Я так и не понял, в чем был виноват Молотов, понял только то, что Сталин обвиняет его за ряд действий, в послевоенный период, обвиняет с гневом такого накала, который, казалось, был связан с прямой опасностью для Молотова, с прямой угрозой сделать те окончательные выводы, которых, памятуя прошлое, можно было ожидать от Сталина. В сущности, главное содержание своей речи, всю систему и обвинений в трусости и капитулянтстве, и призывов к ленинскому мужеству и несгибаемости Сталин конкретно прикрепил к фигуре Молотова: он обвинялся во всех тех грехах, которые не должны иметь места в партии, если время возьмет свое и во главе партии перестанет стоять Сталин.
При всем гневе Сталина, иногда отдававшем даже невоздержанностью, в том, что он говорил, была свойственная ему железная конструкция. Такая же конструкция была и у следующей части его речи, посвященной Микояну, более короткой, но по каким-то своим оттенкам, пожалуй, еще более злой и неуважительной.
В зале стояла страшная тишина. На соседей я не оглядывался, но четырех членов Политбюро, сидевших сзади Сталина за трибуной, с которой он говорил, я видел: у них у всех были окаменевшие, напряженные, неподвижные лица. Они не знали так же, как и мы, где и когда, и на чем остановится Сталин, не шагнет ли он после Молотова, Микояна еще на кого-то. Они не знали, что еще предстоит услышать о других, а может быть, и о себе. Лица Молотова и Микояна были белыми и мертвыми. Такими же белыми и мертвыми эти лица остались тогда, когда Сталин кончил, вернулся, сел за стол, а они — сначала Молотов, потом Микоян — спустились один за другим на трибуну, где только что стоял Сталин, и там — Молотов дольше, Микоян короче — пытались объяснить Сталину свои действия и поступки, оправдаться, сказать ему, что это не так, что они никогда не были ни трусами, ни капитулянтами и не убоятся новых столкновений с лагерем капитализма и не капитулируют перед ним.

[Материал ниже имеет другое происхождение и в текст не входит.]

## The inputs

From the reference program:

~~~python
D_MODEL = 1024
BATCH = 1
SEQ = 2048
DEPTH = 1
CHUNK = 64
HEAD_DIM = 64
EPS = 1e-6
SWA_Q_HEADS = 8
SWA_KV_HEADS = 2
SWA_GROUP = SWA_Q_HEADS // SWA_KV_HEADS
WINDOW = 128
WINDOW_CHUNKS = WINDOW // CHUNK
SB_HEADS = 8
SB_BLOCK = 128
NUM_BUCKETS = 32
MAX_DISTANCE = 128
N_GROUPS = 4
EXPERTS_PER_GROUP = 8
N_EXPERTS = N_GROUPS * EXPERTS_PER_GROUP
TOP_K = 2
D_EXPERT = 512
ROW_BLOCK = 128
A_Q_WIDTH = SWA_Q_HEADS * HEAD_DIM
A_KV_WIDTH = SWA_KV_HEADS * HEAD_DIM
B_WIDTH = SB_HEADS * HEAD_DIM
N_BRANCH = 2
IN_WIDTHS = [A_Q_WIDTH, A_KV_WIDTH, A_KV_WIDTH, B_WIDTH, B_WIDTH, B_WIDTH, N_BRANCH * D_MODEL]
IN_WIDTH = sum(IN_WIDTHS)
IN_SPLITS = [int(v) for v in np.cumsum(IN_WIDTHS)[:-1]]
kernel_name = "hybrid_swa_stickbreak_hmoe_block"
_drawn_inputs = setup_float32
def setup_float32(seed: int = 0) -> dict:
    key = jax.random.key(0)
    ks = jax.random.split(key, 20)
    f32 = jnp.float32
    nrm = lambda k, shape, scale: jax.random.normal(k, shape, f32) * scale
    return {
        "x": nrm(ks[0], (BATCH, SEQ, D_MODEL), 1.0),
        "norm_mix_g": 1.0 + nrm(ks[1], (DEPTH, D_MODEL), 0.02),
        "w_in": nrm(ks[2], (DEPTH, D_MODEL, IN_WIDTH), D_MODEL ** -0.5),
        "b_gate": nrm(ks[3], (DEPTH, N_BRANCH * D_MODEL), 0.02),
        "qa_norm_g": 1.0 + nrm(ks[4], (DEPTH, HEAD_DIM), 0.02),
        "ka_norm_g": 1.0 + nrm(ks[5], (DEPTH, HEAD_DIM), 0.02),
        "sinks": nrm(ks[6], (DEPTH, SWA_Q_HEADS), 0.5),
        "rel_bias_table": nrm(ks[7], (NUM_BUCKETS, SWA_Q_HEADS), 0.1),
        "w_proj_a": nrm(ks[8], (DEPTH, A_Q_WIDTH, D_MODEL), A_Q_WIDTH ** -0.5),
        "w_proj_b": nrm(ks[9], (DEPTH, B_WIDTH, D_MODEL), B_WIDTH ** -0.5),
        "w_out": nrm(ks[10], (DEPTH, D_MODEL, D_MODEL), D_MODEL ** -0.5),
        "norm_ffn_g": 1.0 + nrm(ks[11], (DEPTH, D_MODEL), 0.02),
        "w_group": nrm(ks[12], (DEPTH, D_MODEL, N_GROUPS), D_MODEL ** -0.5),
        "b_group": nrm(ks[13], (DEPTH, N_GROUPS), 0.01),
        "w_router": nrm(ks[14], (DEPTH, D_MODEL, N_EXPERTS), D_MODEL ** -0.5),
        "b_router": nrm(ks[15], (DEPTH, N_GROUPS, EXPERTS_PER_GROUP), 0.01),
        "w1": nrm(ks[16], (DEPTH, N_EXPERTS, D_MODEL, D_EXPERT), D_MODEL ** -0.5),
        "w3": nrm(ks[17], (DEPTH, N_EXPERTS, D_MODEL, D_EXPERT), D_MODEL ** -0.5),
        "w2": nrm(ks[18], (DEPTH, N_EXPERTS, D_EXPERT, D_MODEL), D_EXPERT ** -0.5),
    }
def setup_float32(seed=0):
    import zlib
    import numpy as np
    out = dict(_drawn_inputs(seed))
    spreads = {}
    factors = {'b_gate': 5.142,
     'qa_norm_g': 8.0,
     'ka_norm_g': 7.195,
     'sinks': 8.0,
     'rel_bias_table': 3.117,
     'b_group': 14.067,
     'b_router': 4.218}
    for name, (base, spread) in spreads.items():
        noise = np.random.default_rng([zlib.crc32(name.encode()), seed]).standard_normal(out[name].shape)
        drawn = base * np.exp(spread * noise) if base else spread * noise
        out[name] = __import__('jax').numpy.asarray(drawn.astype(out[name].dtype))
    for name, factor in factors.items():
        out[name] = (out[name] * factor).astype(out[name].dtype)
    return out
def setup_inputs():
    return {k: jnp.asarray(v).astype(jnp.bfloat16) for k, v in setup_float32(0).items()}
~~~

После той жестокости, с которой говорил о них обоих Сталин, после той. ярости, которая звучала во многих местах его речи, оба выступавшие казались произносившими последнее слово подсудимыми, которые, хотя и отрицают все взваленные на них вины, но вряд ли могут надеяться на перемену в своей, уже решенной Сталиным судьбе. Странное чувство, запомнившееся мне тогда: они выступали, а мне казалось, что это не люди, которых я довольно много раз и довольно близко от себя видел, а белые маски, надетые на эти лица, очень похожие на сами лица и в то же время какие-то совершенно не похожие, уже неживые. Не знаю, достаточно ли я точно выразился, но ощущение у меня было такое, и я его не преувеличиваю задним числом.